The DJ isn't really a DJ: she's a Colombian composer and programmer called Alexandra
Cárdenas. She has no decks. Instead, she's working on a laptop. A projection behind
shows about 20 lines of code, which she is toying with, stripping some away, modifying
the parameters of others. The minimal techno starts piling up, reversing on itself.
Complex rhythms emerge, fall away, then come back stronger, energising the crowd.
Cárdenas is completely lost in the music. This is an "algorave", where humans dance to
algorithms.
This is Cárdenas's first algorave; she only heard the term in September last year, at a
music coding festival in Mexico City, where she lives. "It was very rhythmical -- it was the
first time I wanted to dance to a live code session," she says. But the 37-year-old
composer says the scene is growing. "It's becoming a movement. I know we are small
now, but I see it growing so strong and fast. It's a point where technology, geek stuff and
this hacker philosophy come together with clubbing."

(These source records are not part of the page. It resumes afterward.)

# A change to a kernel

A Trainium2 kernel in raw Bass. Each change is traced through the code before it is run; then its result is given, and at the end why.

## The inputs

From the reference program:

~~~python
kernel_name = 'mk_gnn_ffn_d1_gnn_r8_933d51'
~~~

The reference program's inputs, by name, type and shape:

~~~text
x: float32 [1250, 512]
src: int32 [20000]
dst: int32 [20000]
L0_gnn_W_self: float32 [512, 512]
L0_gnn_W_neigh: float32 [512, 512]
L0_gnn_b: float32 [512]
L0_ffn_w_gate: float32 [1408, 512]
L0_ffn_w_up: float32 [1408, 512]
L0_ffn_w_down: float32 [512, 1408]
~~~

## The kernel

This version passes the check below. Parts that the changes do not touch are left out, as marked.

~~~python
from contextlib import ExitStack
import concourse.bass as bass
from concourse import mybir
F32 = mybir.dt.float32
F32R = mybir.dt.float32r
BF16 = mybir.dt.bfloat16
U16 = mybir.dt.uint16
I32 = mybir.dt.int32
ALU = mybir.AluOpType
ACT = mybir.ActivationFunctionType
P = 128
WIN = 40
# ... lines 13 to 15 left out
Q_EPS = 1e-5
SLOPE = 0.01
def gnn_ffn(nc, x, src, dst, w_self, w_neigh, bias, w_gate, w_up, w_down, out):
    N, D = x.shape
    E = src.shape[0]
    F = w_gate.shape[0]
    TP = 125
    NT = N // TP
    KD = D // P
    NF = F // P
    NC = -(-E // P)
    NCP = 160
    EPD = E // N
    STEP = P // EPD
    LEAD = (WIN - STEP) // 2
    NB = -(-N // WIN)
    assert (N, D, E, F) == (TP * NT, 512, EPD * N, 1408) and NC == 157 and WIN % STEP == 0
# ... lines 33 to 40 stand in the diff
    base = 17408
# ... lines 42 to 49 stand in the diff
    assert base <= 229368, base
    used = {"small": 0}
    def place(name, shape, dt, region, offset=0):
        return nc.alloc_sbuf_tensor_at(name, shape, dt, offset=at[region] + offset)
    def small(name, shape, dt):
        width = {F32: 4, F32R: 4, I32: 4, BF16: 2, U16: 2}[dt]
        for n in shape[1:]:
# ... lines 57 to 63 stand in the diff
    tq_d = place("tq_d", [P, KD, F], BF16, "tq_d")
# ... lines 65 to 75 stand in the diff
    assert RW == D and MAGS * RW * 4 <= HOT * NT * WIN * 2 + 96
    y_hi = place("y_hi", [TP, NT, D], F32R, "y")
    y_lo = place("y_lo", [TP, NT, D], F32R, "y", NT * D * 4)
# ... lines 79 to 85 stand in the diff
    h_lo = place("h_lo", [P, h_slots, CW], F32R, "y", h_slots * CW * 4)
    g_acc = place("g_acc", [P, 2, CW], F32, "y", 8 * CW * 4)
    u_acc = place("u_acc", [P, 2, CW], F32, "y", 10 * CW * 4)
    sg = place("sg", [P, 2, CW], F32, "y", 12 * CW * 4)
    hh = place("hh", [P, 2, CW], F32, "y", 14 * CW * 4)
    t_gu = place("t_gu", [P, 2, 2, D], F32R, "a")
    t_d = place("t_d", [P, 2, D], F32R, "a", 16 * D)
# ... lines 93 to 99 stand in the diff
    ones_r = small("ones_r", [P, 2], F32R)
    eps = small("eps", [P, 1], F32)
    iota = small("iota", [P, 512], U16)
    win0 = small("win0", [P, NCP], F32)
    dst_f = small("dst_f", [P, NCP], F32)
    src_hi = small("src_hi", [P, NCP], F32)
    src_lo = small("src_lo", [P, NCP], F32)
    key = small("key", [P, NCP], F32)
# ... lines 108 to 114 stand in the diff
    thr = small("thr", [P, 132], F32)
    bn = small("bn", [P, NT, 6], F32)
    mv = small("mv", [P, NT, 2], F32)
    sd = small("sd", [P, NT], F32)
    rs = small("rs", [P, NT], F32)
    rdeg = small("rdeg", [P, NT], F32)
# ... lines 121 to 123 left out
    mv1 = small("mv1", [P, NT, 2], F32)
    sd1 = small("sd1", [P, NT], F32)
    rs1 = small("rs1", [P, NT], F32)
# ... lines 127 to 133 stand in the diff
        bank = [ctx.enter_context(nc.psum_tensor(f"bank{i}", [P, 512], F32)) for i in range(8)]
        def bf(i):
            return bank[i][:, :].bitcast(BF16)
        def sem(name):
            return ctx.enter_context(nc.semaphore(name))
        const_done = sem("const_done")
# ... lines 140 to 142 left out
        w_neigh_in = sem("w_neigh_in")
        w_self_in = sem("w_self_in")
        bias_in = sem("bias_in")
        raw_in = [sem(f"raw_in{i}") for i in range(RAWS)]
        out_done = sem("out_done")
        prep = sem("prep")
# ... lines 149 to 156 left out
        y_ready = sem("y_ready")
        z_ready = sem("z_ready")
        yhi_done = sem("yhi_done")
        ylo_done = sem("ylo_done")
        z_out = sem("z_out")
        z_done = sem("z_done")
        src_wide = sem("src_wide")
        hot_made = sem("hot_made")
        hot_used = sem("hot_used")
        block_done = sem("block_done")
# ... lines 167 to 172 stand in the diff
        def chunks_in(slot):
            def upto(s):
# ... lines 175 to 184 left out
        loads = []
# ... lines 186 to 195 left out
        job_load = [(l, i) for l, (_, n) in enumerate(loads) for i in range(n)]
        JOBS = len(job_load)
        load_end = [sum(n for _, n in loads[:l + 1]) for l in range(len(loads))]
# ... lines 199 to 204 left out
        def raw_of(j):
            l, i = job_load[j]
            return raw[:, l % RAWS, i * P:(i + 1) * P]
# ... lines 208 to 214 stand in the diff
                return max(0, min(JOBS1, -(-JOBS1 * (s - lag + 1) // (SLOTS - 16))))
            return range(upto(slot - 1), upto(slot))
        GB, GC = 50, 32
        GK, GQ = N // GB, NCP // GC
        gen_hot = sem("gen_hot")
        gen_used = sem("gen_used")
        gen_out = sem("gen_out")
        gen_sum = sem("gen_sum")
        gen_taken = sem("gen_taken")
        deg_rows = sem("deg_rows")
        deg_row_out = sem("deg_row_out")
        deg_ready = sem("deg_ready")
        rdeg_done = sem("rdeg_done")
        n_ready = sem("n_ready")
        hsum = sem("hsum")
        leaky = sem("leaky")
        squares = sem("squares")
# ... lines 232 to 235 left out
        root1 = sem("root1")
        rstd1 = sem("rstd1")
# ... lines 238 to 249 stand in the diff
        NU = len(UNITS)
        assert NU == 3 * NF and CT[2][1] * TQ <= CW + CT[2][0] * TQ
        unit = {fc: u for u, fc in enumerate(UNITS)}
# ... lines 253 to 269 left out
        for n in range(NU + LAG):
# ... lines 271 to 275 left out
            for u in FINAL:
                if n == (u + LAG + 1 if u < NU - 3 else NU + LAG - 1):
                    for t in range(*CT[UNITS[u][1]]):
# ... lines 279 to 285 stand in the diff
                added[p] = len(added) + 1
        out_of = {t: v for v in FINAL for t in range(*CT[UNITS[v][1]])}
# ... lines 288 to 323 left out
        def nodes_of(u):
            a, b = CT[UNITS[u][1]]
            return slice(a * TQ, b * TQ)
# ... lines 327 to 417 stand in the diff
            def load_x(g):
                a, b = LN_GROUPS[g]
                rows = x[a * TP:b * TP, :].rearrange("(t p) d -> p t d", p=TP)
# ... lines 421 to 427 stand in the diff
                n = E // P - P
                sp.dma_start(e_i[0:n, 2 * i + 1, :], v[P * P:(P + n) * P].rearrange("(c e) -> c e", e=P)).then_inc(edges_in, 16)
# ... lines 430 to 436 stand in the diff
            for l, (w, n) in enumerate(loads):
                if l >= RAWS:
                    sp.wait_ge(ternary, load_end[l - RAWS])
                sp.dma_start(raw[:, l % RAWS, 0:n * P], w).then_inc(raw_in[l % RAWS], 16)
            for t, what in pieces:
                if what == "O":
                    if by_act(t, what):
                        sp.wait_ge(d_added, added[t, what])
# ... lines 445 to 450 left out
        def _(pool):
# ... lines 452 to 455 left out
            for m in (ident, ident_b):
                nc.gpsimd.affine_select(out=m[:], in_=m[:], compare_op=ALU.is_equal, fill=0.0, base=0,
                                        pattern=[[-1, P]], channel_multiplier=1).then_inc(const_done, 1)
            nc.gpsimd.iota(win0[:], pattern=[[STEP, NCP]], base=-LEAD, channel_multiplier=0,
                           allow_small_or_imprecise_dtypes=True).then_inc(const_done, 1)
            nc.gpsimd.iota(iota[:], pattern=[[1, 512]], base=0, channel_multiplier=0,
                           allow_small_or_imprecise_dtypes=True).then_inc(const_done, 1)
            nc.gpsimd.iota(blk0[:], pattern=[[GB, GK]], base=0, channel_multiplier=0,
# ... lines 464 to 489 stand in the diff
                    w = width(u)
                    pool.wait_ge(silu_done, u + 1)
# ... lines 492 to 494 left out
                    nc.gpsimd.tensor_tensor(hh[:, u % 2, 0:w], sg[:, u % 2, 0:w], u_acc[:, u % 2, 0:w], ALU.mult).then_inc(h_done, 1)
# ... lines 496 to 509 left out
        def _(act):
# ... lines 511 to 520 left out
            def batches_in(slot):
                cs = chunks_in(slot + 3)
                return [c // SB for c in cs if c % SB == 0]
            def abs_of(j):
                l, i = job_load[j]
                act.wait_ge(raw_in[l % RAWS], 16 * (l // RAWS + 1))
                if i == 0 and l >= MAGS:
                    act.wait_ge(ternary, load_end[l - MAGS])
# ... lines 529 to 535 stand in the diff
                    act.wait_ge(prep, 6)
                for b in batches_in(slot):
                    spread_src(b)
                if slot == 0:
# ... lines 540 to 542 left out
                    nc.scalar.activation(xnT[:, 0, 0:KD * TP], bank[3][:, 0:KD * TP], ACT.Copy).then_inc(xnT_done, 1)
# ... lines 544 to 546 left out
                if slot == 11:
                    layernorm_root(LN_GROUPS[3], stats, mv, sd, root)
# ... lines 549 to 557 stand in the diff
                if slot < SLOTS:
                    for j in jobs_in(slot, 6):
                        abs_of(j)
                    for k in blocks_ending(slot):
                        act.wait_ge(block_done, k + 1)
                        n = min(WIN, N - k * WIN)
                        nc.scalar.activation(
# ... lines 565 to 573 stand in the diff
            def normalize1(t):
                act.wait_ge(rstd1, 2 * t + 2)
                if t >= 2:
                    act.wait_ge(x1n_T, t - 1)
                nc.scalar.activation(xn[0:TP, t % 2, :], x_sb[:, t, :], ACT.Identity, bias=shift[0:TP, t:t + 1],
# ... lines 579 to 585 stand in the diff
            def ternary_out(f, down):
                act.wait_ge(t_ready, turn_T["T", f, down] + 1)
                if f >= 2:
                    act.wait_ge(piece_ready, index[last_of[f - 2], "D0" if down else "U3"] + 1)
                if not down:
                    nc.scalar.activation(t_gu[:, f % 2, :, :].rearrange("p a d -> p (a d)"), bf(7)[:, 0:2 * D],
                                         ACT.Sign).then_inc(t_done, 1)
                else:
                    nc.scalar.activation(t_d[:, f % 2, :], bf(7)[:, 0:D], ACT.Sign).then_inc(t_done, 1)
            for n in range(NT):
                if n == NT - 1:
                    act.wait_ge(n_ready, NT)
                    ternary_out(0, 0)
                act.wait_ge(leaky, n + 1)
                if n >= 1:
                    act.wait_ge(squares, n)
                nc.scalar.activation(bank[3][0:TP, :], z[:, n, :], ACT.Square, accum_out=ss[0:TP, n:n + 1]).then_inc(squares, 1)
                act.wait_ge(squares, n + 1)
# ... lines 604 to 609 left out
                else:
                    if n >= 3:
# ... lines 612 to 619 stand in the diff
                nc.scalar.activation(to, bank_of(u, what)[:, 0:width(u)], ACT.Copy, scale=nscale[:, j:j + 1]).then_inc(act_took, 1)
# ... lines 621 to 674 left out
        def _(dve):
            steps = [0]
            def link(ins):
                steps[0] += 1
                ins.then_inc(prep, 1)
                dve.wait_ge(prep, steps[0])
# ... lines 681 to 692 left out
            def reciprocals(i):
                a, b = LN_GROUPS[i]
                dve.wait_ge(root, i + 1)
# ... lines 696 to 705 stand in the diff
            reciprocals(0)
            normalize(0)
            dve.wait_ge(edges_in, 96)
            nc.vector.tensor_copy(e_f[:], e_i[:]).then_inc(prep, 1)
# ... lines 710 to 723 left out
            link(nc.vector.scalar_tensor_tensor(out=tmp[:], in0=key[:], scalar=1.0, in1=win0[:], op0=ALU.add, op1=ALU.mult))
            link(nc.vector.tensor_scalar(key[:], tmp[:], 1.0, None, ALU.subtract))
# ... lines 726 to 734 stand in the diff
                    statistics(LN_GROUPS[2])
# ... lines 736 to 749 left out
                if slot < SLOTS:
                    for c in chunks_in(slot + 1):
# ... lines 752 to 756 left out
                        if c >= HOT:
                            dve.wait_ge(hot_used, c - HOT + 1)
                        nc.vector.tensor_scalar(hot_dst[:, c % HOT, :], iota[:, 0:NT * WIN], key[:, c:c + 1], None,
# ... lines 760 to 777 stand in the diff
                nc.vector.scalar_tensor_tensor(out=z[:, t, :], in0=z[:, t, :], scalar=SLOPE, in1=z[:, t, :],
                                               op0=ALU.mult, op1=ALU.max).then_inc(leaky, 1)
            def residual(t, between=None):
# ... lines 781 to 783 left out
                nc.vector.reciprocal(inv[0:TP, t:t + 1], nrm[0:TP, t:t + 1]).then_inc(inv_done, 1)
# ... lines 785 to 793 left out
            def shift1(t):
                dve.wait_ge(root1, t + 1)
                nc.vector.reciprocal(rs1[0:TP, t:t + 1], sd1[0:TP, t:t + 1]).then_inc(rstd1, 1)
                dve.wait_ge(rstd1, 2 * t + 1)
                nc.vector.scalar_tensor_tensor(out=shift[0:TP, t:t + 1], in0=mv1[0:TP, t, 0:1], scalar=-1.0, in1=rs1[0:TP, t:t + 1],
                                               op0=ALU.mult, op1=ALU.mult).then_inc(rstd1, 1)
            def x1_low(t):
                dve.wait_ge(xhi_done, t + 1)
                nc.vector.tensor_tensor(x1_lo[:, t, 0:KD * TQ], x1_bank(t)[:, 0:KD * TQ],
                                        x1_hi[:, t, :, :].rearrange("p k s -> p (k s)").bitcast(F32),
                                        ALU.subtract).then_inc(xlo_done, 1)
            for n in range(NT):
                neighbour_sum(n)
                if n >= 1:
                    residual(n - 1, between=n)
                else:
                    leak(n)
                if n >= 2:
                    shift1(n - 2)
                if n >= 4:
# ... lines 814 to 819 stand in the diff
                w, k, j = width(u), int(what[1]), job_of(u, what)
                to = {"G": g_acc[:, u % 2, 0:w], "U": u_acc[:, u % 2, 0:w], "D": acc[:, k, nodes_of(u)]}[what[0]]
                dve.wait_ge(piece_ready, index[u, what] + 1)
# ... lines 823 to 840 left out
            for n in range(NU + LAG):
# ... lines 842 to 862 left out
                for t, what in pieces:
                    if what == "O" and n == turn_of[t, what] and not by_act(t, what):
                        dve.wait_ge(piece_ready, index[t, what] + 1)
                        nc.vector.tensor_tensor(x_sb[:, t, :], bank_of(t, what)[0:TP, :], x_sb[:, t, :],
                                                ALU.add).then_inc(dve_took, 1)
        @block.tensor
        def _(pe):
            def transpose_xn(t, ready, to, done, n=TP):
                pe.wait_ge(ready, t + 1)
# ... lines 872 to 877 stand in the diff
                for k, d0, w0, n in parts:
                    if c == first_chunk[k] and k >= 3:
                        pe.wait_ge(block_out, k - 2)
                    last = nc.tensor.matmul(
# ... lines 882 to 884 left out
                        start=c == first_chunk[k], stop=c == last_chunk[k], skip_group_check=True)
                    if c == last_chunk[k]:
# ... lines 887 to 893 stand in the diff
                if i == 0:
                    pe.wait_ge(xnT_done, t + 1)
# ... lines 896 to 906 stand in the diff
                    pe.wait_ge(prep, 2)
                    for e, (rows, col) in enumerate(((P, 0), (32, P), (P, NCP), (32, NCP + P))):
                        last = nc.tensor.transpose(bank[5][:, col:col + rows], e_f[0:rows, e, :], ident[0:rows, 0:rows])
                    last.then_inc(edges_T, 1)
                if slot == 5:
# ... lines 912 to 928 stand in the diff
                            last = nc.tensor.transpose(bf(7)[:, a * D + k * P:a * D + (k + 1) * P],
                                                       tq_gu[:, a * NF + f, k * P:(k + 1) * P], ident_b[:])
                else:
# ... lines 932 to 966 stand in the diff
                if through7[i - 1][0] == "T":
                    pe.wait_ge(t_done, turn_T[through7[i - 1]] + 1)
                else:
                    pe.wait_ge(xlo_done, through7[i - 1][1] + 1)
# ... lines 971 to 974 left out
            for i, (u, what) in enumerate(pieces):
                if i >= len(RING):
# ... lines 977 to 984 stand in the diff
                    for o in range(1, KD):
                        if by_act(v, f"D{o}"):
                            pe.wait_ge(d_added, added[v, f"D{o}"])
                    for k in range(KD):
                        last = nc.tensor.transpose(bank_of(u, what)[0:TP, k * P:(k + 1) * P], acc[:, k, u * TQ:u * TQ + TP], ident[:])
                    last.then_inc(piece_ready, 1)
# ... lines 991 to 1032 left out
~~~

In London, the music veers between the sublime and the cacophonic; at the end, one
audience member -- and she's entirely serious -- shouts: "Play something good!" Algorave
is messy, but that's partly the point: these are not the pristine algorithms that fetch your
search results on Google; they're built live, for a crowd. As the algorave site says: "It's up
to the good people on the dancefloor to help the musicians make sense of this and do the
real creative work in making a great party."